Já a aposentada Odete Ramos Batista, que mora em Vila Isabel, afirma que o tempo de espera depois das mudanças dos ônibus aumentou.
— Quando estou com pressa, não fico no ponto esperando. Pego um táxi até o metrô e de lá sigo para a Zona Sul — diz a aposentada.
Para especialistas, a escalada da violência na cidade também tem uma parcela na migração de passageiros, principalmente para o metrô. De acordo com o último boletim trimestral publicado pelo Instituto de Segurança Pública (ISP), houve 1.433 assaltos a coletivos, de janeiro a março deste ano, na capital, contra 1.183 no mesmo período de 2015 — um crescimento de 17%.
— A vulnerabilidade dos ônibus fica evidente quando a violência aumenta. Quem tem a opção de trocar de modal, acaba optando pelo metrô — afirma o cientista político Eurico Figueiredo, diretor do Instituto de Assuntos Estratégicos da UFF.
Seja qual for o motivo da troca, se a migração continuar, as linhas férreas poderão reassumir o protagonismo no transporte, após longo período de domínio dos ônibus. O que se vê na cidade são opções para que esse número aumente. O VLT, inaugurado no meio do ano, quando estiver com o sistema completo, poderá transportar mais de 300 mil passageiros por dia. Mesmo número da Linha 4 do metrô, que entrou em operação no final de setembro.
Ao mesmo tempo, houve uma melhora no trânsito de algumas das principais vias do Rio. A Estrada Lagoa-Barra, por exemplo, teve ganho de 33% na velocidade média entre 2009, quando ainda não havia obras olímpicas, e 2016.
EFEITO DAS OBRAS PARA OS JOGOS
O secretário municipal de Transportes, Alexandre Sansão, admite que houve migração no sistema, mas que isso era algo planejado pela prefeitura.
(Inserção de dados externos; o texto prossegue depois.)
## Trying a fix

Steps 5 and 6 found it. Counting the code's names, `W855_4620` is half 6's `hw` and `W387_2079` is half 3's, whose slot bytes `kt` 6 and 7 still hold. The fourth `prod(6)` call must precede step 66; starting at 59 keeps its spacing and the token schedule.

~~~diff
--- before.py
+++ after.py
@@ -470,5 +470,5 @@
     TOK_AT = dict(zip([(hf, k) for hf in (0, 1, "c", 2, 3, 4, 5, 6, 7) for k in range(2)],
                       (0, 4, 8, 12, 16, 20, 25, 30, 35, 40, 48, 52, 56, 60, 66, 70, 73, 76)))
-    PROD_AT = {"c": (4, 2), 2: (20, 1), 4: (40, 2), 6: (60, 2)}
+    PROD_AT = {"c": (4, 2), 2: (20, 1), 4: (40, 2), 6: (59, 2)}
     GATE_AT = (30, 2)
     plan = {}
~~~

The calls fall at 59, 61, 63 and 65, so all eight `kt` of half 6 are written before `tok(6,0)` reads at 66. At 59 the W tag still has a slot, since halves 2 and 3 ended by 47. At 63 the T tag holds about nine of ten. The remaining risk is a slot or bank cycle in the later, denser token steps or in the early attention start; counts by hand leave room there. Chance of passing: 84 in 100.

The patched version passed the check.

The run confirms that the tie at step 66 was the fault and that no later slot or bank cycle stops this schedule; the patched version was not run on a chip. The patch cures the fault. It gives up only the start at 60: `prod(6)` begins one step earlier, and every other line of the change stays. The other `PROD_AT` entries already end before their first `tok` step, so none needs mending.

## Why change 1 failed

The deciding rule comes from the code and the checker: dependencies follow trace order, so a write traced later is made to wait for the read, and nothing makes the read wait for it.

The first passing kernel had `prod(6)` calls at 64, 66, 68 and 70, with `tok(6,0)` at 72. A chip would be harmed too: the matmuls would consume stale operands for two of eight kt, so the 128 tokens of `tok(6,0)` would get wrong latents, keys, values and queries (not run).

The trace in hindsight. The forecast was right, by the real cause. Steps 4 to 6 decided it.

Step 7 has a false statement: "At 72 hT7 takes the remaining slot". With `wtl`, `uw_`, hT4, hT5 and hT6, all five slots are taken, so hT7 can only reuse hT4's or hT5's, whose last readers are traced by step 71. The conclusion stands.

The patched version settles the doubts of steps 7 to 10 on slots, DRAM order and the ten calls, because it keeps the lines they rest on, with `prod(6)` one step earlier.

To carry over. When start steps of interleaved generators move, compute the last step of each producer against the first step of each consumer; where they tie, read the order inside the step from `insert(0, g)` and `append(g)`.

Ele também fala que a melhora no trânsito pode ser um incentivo ao uso do carro particular.
— Uma de nossas metas era aumentar o percentual de pessoas transportadas em modais de alta capacidade (metrô, trem e BRT). Hoje, 45% dos usuários de transporte público utilizam modais de alta capacidade, contra apenas 20% em 2008. Isso foi possível porque criamos um sistema capaz de fazer as integrações — argumenta Sansão. — Espero que a melhora no trânsito não incentive a população a usar o carro. É uma tentação, mas isso pode ser revertido com mais investimento em transporte de qualidade.
O Rio Ônibus, sindicato que reúne as empresas do município, estima uma queda de passageiros ainda maior, entre 5% e 10%, e atribui o problema não só à crise econômica, mas também às obras olímpicas, que pioraram o trânsito da cidade, afastando os passageiros dos coletivos.
A concessionária Metrô Rio disse que teve aumento de demanda no primeiro semestre de 2016 em função das obras do Centro, mas que agora houve uma desaceleração no crescimento. Já a SuperVia afirmou que o sistema ferroviário experimentou um crescimento que não ocorria há anos e atribuiu o fenômeno às melhorias no sistema. A CCR barcas justificou a perda de passageiros pela crise econômica.